Our young host, the only son of the family, is just on a leave from Germany where he went during the war to finish his studies and where he has remained since then, having obtained a leading position in one of the largest electrical engineering enterprises in Germany. His mother is justly proud of the success of her son and we frankly rejoice with her that one of us, a pure Turk in all respects, has evidently acquired such a complete technical knowledge and has shown so much capacity as to be picked out to fill a responsible position in one of the leading firms of a country known the world over for the technical ability of its electrical engineers. We ask Kemal to tell us his experiences in Germany, but he is too modest to talk of himself. He prefers to tell us how his firm is organized. He greatly admires the Germans for their efficiency but is not otherwise very keen about living with them.
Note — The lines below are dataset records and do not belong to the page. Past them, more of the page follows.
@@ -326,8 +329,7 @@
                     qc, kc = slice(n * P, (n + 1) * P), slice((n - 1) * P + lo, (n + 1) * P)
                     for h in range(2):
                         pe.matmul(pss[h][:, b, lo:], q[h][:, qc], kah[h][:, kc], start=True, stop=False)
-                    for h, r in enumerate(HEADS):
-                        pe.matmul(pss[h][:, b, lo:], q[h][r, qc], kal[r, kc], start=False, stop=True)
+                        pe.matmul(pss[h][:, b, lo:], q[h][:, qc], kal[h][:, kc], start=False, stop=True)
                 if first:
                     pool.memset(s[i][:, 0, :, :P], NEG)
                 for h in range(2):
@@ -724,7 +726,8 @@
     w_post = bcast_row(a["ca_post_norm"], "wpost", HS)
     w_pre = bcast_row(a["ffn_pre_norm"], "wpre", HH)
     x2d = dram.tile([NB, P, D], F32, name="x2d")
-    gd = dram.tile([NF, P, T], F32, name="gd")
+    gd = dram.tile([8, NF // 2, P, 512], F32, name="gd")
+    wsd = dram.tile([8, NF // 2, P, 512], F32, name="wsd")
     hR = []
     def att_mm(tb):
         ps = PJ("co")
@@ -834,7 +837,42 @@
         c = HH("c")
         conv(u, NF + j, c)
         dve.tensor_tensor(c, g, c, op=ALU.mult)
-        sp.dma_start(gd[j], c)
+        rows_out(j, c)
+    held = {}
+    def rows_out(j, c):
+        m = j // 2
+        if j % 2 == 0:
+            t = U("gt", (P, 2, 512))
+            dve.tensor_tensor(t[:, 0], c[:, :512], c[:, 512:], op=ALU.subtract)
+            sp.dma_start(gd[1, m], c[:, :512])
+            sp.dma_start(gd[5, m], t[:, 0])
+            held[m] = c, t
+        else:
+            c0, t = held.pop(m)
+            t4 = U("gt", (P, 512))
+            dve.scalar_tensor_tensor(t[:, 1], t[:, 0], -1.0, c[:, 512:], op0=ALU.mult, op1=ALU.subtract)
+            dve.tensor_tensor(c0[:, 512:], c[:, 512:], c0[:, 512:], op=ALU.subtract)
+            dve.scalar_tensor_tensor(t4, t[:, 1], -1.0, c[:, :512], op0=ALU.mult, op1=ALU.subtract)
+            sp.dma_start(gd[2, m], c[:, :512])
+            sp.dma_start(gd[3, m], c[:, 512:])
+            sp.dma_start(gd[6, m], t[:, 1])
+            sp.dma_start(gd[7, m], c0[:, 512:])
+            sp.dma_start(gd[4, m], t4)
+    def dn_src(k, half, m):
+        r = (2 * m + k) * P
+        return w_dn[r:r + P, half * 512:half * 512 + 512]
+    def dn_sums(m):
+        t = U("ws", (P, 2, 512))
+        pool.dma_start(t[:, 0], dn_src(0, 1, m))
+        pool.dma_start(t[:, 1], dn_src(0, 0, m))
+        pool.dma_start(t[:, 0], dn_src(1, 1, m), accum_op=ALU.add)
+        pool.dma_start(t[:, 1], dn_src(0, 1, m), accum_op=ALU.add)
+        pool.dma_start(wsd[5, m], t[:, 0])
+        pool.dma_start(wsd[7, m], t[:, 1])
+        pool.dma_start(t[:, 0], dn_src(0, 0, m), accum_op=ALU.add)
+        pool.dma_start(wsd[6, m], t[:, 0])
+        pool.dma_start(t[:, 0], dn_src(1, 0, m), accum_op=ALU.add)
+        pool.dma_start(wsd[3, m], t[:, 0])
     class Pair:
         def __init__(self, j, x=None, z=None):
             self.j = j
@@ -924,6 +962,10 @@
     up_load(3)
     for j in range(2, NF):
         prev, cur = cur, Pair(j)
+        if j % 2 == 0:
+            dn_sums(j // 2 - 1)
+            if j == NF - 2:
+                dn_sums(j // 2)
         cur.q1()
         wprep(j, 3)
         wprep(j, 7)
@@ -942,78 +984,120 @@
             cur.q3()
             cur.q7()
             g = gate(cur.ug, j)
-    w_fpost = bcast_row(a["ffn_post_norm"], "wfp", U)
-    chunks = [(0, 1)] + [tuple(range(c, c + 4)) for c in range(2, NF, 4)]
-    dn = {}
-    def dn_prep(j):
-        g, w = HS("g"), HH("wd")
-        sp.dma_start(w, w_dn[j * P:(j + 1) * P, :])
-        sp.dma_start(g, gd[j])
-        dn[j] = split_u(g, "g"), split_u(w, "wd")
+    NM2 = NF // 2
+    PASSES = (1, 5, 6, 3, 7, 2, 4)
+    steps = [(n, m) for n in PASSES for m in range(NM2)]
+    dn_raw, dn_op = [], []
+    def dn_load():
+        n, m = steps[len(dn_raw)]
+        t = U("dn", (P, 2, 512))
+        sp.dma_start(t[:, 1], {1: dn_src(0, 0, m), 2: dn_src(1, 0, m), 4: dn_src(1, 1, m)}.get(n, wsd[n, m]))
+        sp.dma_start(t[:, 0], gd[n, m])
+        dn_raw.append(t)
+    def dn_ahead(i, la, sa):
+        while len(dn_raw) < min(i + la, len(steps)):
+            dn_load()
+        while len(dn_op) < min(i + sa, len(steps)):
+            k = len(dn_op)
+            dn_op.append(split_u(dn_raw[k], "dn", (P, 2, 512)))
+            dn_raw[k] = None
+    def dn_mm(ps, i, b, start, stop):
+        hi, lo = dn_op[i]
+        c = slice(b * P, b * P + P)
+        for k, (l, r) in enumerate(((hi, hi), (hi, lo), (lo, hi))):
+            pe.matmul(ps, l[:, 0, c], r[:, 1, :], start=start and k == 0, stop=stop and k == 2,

He finds the Germans too machine made, too materialistic to suit a Turk. His one ambition is to perfect himself in his profession and then to settle in Turkey where he will be able to give to his country the benefit of the knowledge he will have acquired. He wants to return to Germany for this purpose, but when we press him to tell us if it is for this purpose alone he admits that he has another more personal reason: he is engaged to a young girl in Munich and at the end of his leave his mother will accompany him to Germany where he will get married. The poor boy is heartbroken that his father, Ismet Bey, did not live long enough to meet his wife. Kemal speaks English most perfectly and says that his future wife does so also. He is therefore looking forward to having her meet her new cousin, my wife.